» Task directions
Every line in the entries where "gets" is found should be copied.
***
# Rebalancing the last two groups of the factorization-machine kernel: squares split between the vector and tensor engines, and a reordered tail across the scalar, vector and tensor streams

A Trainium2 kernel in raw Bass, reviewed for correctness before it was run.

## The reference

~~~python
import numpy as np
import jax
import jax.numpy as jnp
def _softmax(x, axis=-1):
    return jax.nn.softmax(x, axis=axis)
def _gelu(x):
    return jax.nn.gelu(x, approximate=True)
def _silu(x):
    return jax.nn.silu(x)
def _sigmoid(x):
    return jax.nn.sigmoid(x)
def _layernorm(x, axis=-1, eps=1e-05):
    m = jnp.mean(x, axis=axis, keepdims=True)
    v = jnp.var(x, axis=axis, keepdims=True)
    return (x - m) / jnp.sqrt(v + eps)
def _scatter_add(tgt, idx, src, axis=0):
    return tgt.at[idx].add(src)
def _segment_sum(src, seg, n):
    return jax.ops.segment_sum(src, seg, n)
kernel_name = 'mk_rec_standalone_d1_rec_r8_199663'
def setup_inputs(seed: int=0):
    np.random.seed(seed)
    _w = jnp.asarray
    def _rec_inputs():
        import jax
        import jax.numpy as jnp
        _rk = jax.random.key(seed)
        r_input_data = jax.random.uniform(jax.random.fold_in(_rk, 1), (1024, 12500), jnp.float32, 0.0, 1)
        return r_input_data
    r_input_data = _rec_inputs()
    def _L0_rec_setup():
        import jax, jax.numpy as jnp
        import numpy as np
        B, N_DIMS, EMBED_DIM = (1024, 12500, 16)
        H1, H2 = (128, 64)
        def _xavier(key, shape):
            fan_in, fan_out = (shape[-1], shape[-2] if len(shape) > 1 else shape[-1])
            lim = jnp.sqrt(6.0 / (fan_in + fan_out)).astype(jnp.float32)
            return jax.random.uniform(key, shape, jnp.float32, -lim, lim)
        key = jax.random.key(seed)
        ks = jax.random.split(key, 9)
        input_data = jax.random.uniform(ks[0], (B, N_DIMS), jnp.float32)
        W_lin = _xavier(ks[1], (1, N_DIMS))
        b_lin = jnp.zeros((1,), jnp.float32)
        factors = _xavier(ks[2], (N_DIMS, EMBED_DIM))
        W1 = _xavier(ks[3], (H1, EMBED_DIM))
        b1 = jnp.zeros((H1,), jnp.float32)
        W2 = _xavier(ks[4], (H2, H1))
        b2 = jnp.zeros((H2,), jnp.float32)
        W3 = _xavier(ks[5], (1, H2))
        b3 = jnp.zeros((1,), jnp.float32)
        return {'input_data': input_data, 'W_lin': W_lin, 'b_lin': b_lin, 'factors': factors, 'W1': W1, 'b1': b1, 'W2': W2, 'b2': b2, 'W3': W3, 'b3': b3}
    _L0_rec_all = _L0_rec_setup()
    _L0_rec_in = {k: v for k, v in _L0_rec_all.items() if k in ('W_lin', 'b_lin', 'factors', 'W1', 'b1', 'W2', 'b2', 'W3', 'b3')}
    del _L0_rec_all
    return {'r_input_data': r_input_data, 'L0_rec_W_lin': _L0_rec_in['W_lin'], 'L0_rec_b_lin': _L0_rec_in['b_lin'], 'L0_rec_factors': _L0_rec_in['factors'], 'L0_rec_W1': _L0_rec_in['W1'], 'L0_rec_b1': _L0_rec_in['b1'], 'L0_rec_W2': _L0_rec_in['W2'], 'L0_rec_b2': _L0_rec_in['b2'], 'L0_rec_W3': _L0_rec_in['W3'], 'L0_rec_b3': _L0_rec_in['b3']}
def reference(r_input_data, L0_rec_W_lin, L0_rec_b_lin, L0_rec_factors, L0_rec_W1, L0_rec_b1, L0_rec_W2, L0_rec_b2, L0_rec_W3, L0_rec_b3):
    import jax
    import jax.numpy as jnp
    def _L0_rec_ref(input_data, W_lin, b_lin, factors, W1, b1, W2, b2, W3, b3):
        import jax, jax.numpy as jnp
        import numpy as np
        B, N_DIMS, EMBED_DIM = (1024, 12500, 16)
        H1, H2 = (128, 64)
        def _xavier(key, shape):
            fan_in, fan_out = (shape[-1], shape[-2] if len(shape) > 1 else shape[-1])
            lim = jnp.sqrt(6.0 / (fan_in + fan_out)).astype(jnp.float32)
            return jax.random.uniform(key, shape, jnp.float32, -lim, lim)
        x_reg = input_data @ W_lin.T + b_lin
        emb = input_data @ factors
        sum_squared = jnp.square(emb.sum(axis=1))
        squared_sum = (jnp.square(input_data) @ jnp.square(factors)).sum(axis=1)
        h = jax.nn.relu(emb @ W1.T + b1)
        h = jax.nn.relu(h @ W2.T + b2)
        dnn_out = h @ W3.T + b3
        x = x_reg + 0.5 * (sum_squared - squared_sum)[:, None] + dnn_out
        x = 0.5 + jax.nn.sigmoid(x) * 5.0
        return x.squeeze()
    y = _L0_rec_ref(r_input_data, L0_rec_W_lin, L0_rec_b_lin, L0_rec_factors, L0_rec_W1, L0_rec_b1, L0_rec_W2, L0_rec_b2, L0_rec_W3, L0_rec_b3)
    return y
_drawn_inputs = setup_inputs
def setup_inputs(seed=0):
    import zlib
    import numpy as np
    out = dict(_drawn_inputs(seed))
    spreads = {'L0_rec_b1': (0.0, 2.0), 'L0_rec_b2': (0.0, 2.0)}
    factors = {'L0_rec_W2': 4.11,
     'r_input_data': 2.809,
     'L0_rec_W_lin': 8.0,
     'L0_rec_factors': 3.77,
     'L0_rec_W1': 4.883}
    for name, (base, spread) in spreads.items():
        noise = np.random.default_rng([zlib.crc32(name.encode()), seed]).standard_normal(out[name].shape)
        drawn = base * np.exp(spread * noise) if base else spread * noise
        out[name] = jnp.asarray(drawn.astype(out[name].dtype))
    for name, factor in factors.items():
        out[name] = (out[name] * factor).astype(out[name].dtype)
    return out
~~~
***
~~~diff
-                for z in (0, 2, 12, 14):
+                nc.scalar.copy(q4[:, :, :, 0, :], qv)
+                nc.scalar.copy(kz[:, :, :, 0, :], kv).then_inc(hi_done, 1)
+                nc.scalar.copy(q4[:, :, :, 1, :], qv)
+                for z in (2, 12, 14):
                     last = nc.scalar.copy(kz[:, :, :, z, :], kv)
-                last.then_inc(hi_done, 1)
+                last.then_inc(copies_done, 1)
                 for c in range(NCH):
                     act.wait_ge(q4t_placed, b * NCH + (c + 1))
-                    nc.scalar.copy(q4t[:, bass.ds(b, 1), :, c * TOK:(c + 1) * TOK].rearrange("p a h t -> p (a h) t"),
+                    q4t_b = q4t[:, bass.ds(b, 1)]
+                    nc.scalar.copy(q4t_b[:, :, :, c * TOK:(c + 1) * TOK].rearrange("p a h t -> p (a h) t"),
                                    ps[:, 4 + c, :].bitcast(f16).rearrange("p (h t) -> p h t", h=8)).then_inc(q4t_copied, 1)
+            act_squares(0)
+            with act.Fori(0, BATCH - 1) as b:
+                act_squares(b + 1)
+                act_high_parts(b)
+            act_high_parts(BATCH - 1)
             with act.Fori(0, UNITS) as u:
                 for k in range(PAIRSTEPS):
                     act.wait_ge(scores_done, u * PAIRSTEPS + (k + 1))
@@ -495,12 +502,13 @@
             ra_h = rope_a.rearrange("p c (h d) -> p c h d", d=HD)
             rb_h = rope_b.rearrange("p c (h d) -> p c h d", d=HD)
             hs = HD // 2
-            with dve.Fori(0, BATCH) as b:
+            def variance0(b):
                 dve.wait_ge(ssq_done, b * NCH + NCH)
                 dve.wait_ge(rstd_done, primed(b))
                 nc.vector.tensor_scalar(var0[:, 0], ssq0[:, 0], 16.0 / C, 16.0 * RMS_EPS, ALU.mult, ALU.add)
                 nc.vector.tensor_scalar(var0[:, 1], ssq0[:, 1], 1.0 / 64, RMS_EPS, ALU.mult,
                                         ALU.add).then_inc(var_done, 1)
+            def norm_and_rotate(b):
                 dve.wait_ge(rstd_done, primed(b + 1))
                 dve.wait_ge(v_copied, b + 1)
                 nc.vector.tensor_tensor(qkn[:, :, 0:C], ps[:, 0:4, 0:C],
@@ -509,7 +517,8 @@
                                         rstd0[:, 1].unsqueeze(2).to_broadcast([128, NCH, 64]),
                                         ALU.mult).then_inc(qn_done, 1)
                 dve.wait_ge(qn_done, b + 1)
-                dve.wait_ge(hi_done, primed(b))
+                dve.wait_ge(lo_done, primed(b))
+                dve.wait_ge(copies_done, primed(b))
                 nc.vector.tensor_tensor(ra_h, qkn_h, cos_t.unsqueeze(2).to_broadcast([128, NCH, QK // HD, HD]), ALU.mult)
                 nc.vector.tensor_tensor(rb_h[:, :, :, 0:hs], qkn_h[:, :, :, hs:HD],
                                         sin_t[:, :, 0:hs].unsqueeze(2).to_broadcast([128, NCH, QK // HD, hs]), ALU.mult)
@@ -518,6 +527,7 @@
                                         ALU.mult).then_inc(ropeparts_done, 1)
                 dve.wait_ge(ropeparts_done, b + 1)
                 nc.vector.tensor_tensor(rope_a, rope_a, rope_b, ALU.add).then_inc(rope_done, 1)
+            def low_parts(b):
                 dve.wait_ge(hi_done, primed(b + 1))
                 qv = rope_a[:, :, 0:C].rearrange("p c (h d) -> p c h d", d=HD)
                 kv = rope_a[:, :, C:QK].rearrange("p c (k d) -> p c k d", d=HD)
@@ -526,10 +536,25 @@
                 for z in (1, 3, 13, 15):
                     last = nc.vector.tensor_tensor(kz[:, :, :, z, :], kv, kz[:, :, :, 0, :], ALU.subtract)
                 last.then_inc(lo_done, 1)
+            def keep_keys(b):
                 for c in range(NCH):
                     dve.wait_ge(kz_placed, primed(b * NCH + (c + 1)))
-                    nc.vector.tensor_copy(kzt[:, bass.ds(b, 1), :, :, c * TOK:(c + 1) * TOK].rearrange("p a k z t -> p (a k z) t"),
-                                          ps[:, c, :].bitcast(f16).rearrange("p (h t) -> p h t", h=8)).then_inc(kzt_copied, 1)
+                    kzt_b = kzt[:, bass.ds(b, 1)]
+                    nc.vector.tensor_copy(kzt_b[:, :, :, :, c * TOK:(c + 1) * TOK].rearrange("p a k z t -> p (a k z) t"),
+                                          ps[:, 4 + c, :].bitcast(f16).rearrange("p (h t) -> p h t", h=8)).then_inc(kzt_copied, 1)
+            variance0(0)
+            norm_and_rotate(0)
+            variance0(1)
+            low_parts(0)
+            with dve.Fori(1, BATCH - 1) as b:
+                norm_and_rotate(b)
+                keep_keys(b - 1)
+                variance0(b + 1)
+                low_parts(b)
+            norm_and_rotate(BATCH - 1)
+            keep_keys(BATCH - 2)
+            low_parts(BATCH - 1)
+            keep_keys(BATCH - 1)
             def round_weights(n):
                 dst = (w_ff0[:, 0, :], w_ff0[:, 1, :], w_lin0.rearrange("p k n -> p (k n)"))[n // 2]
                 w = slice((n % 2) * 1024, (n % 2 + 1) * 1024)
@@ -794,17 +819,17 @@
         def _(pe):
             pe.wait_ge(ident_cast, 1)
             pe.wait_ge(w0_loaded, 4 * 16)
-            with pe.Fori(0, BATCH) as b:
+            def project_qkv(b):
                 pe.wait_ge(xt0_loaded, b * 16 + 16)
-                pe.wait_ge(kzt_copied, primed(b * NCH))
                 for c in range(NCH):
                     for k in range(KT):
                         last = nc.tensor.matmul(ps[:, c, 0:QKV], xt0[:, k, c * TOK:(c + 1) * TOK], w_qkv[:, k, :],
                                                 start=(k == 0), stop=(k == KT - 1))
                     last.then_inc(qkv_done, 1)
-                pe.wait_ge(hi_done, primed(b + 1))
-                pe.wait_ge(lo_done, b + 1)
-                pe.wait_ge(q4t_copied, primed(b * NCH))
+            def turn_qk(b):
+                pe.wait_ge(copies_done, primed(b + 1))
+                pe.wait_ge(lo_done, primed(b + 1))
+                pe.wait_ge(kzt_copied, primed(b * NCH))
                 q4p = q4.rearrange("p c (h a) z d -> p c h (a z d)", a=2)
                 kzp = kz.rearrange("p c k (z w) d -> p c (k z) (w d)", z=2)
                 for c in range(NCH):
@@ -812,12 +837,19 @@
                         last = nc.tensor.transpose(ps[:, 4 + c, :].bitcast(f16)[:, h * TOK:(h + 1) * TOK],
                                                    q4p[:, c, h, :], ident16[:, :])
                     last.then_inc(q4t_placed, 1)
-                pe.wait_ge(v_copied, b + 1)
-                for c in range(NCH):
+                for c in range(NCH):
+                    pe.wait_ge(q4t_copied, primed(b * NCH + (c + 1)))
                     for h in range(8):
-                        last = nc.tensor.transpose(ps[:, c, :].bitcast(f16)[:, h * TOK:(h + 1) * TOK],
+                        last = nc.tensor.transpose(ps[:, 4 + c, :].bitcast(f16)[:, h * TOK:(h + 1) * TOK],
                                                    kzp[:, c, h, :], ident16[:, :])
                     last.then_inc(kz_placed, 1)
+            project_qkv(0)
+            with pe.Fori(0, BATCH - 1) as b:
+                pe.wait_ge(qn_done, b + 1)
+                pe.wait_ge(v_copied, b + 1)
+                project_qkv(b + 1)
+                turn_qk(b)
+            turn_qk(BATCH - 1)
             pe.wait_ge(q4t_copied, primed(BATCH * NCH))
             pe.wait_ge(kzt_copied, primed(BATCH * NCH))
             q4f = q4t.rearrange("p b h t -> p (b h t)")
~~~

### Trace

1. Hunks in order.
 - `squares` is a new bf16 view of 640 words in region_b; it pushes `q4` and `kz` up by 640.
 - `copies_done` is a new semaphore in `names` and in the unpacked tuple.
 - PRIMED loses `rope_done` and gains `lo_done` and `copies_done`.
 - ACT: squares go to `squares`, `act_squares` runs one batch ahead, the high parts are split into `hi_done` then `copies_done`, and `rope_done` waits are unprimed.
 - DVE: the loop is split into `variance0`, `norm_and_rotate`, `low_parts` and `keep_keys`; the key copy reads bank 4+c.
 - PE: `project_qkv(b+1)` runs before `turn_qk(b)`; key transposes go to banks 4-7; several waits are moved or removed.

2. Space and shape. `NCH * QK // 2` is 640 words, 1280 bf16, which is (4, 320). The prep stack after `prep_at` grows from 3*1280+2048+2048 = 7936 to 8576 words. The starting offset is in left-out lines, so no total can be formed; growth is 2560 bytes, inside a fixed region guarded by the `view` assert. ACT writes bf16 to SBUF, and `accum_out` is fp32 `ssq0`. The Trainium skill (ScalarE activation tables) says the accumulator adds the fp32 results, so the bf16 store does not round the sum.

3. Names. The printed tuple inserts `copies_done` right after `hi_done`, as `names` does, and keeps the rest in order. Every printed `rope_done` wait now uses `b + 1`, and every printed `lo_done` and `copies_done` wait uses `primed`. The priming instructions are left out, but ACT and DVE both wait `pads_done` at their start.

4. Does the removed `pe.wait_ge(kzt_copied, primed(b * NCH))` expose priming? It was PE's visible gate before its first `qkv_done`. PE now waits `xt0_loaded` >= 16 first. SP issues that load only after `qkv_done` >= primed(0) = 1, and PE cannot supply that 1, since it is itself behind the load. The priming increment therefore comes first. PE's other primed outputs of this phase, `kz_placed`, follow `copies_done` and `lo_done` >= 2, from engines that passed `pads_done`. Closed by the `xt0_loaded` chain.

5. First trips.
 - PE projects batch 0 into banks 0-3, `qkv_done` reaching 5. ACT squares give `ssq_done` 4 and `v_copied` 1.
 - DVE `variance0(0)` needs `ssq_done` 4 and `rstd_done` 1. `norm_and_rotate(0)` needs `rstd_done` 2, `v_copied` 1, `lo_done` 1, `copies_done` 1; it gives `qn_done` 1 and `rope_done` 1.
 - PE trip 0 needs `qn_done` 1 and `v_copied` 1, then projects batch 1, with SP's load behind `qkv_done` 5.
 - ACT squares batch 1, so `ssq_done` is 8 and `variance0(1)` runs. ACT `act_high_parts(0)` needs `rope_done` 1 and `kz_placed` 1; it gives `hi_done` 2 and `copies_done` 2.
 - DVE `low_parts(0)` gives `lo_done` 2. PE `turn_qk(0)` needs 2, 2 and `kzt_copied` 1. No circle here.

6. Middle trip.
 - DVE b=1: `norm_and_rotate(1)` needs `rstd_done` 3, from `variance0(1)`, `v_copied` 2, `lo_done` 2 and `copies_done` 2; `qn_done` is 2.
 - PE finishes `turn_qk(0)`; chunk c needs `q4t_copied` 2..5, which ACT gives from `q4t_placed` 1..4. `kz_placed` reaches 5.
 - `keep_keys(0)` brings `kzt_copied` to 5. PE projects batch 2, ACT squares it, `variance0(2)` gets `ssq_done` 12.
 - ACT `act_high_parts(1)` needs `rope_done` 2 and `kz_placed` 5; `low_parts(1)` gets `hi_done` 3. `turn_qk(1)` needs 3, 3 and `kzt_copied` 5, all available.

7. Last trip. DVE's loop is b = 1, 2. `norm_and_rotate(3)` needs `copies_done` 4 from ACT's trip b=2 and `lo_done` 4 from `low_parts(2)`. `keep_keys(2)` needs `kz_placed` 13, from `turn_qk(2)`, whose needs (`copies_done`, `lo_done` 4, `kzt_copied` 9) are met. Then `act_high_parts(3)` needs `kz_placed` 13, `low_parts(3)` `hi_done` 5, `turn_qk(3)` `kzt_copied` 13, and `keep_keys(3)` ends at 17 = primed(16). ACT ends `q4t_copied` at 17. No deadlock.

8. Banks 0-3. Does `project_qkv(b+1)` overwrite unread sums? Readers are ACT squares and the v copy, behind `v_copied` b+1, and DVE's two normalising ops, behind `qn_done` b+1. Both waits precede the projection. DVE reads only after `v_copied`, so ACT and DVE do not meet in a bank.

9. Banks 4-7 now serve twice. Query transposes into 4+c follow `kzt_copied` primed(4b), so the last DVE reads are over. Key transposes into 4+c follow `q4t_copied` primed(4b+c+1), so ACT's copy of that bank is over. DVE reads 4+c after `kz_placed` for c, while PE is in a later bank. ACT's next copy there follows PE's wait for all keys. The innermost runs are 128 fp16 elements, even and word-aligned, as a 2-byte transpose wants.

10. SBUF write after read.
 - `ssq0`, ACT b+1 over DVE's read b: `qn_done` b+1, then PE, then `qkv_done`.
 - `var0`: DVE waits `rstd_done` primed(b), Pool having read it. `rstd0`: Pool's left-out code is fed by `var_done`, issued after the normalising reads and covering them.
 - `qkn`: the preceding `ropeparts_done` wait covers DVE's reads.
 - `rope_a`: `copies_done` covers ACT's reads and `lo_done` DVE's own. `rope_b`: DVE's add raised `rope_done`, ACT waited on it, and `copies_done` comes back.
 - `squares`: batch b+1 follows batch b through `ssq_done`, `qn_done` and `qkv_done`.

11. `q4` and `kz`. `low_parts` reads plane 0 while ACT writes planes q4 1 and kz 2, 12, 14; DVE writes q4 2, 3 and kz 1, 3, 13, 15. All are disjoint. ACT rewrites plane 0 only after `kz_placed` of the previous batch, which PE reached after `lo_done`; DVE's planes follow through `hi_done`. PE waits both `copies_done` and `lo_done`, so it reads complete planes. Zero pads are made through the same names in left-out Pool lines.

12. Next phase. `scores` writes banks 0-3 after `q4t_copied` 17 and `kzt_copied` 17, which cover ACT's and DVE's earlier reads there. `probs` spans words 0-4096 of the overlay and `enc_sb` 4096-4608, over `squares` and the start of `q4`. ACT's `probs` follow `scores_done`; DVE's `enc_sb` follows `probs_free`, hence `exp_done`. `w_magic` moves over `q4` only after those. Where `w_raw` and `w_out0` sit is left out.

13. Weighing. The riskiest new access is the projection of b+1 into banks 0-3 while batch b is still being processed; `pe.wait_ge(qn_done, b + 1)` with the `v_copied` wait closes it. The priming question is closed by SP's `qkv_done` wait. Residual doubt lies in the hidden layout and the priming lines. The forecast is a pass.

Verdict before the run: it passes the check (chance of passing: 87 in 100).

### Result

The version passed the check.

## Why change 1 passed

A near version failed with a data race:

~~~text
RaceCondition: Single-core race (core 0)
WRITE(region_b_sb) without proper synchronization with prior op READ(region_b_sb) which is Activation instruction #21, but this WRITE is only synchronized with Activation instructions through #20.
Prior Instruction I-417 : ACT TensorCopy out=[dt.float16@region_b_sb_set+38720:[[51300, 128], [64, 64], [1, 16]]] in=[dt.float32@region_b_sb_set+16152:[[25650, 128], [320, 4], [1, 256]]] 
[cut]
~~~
***
» Task answer
 - `keep_keys(0)` brings `kzt_copied` to 5. PE projects batch 2, ACT squares it, `variance0(2)` gets `ssq_done` 12.
 - ACT `act_high_parts(1)` needs `rope_done` 2 and `kz_placed` 5; `low_parts(1)` gets `hi_done` 3. `turn_qk(1)` needs 3, 3 and `kzt_copied` 5, all available.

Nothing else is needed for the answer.